With the continuous development of computer technology, how to deal with and analyze the potentially insightful information in big data has become an extremely urgent problem that must be overcome. The emergence of computational intelligence and artificial intelligence technology has become an effective way to solve the above problems in various scientific fields. Many outstanding works have further promoted the application of computational intelligence. In the field of image analysis, machine learning (ML) and deep neural networks are used for feature extraction and image segmentation [1,2].

In the field of multimedia communication, with the development of multimedia and communication technology, new services and applications emerge in an endless stream. There are more and more ways for people to obtain information through various terminals, and the audio–visual forms are becoming increasingly abundant; traditional audio, video and emerging virtual reality, augmented reality and other forms are becoming more and more convenient. Ubiquitous multimedia and converged media services are changing people’s lives, which also leads to great changes in business content and data volume. Whether a product can provide users with satisfactory services has become a decisive factor for success in the rapidly changing market environment, which is crucial for communication service providers and business service providers. Under the new market demand, the communication changes from data communication to multimedia communication. User satisfaction is also affected by a variety of factors, and the mechanism of action is much more complex [3,4]. At this time, ML is often used for resource allocation, quality management and quality prediction [5].

Traditionally, the most recognized method is a technology parameter-centric quality metric named quality of service (QoS) [6], which mainly considers objective technical parameters such as jitter, packet loss, delay, etc. It has been widely used in technology and industry. Additional research has found that the key performance QoS of traditional networks measures the objective quality [6]. The QoS does not consider the actual experience of users. Therefore, a good QoS may not satisfy users, which leads to the bottleneck of improving user satisfaction [7].

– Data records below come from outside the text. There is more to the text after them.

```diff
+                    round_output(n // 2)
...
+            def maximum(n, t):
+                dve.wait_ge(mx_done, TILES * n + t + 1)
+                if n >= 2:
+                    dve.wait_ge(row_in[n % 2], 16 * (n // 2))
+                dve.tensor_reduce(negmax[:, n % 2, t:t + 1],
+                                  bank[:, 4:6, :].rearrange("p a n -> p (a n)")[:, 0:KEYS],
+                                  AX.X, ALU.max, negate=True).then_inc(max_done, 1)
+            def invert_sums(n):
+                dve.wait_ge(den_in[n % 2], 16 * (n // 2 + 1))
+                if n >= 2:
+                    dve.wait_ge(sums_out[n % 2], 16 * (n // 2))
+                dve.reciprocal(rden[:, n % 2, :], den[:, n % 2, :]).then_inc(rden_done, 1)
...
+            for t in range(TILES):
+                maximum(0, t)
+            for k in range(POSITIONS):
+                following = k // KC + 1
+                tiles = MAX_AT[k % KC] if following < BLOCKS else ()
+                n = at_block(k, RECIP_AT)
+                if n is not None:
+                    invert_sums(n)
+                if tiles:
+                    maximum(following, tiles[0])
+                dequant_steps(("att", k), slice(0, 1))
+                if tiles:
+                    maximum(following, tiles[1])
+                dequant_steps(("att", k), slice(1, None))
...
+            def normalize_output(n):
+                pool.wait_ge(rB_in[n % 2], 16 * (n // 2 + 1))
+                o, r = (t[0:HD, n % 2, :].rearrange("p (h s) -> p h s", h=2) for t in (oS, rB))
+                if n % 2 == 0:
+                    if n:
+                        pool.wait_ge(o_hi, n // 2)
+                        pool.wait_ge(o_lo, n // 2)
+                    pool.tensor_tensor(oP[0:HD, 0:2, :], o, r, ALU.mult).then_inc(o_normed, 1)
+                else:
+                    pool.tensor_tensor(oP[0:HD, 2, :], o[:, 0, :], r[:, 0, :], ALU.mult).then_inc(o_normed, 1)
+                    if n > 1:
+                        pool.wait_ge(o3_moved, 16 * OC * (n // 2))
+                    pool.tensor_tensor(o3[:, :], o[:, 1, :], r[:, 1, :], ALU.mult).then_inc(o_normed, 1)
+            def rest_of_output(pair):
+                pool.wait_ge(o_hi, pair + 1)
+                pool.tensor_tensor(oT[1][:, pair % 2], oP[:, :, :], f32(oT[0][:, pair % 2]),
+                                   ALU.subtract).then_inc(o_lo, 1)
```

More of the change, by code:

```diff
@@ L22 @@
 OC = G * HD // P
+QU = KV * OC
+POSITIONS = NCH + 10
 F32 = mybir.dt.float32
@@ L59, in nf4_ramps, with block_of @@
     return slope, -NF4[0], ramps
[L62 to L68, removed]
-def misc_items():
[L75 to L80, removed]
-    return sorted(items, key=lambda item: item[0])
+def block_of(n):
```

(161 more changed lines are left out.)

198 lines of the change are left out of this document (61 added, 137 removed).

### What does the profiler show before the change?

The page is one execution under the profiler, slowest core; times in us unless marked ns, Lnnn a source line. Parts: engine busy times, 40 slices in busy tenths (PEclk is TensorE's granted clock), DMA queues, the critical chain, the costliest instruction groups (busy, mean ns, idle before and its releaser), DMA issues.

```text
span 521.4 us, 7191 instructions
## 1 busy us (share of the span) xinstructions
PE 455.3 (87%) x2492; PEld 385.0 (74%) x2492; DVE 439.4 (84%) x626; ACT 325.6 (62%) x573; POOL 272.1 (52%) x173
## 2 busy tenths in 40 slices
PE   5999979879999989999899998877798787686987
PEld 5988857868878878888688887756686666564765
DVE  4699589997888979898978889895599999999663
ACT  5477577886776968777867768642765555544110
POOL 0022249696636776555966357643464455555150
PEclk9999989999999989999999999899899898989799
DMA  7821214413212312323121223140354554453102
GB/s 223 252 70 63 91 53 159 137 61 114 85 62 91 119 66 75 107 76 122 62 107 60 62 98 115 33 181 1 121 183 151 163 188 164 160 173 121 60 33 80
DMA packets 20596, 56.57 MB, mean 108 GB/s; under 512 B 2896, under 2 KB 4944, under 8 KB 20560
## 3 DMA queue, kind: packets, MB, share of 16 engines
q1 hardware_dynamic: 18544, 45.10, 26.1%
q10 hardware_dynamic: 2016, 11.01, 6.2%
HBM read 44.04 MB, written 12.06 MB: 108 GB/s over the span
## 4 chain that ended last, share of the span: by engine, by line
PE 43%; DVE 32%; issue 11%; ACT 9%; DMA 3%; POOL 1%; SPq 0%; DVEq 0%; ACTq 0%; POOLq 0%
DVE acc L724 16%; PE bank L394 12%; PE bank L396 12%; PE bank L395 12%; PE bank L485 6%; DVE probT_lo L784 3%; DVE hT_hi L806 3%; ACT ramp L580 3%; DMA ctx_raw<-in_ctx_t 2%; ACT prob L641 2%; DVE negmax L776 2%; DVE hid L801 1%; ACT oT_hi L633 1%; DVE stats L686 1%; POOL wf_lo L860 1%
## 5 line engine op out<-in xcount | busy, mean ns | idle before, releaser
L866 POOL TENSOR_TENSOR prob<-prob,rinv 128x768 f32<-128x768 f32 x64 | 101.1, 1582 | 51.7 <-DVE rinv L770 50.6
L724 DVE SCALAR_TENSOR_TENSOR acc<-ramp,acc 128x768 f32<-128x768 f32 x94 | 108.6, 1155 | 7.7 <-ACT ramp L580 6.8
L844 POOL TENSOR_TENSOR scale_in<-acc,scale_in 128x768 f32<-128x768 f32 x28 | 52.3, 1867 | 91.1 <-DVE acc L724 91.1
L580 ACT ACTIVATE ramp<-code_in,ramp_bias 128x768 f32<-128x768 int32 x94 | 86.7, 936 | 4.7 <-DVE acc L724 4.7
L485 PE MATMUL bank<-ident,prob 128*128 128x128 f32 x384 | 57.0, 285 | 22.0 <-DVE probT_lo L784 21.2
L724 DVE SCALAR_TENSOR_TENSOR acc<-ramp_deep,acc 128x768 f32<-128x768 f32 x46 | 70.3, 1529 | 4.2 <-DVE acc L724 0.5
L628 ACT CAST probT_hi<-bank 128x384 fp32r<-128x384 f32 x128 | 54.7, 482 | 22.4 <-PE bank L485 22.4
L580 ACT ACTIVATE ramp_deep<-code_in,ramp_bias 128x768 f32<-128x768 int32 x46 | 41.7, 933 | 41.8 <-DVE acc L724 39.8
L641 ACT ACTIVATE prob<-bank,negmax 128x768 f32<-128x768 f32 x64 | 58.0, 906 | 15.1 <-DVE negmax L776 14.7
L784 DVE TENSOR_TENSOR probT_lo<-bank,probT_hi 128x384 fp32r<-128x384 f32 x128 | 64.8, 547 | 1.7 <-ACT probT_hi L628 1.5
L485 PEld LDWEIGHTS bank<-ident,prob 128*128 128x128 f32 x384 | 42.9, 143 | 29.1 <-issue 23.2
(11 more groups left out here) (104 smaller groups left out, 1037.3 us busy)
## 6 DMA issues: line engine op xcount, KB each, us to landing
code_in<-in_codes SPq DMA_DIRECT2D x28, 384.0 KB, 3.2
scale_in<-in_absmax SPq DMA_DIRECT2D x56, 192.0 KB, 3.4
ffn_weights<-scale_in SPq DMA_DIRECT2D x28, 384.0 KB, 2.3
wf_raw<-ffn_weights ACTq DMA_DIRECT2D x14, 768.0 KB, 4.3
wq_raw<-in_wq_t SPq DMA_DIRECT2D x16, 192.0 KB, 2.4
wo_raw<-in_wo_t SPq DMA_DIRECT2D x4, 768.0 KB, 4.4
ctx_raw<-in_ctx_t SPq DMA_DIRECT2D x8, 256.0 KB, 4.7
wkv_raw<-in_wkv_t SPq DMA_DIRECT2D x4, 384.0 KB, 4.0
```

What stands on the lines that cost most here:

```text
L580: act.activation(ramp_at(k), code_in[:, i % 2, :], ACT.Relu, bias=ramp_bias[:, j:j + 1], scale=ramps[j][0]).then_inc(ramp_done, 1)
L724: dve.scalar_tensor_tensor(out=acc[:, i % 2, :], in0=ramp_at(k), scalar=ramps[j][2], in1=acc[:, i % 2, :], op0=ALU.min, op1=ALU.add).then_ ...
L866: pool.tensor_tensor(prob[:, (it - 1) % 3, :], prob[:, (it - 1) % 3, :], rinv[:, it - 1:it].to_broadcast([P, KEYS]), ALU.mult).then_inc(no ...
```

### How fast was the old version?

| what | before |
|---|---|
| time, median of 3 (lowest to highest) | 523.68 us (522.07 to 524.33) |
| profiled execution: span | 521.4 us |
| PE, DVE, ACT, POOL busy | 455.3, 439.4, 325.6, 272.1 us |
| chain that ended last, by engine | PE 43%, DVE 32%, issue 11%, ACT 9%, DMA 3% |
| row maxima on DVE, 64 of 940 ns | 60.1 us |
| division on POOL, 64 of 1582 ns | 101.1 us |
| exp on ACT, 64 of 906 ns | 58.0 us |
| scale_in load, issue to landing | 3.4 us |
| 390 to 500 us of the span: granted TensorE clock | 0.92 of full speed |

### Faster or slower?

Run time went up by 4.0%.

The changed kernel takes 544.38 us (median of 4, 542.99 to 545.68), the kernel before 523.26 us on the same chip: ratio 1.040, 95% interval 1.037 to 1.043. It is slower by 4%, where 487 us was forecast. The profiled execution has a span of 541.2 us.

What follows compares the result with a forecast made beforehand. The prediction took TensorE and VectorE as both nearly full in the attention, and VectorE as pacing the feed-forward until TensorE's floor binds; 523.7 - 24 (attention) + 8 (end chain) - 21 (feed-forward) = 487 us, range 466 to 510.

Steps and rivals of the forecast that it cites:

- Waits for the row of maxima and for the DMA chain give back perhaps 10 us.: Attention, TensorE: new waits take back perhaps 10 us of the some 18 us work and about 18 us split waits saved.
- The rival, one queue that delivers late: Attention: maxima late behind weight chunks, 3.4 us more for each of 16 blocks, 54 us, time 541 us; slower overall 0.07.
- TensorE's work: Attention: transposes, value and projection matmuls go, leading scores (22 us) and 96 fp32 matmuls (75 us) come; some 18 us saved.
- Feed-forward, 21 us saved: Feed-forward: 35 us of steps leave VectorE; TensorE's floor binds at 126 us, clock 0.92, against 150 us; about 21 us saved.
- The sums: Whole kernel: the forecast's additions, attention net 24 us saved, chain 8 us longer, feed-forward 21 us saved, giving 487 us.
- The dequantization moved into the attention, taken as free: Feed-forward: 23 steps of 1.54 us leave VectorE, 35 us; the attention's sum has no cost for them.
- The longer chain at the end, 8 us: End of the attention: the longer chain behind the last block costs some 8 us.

International standardization organizations ITU-T [8] defined QoE as “the overall acceptability of an application or service, as perceived subjectively by the end-user” [9]. According to such a definition, the factors influencing QoE are more diverse, including not only audio quality, video quality and network quality, but also service content, multimedia devices and users’ personal feelings [3]. For service providers and network operators, the shift from the traditional quality evaluation method focusing on QoS service performance to the QoE evaluation aiming at users’ perception and demand seems to better reflect the original intention of providing users with better-quality services. Therefore, QoE research has become an interdisciplinary field involving a lot of knowledge, such as social psychology, cognitive science, intelligent computing and engineering science [10].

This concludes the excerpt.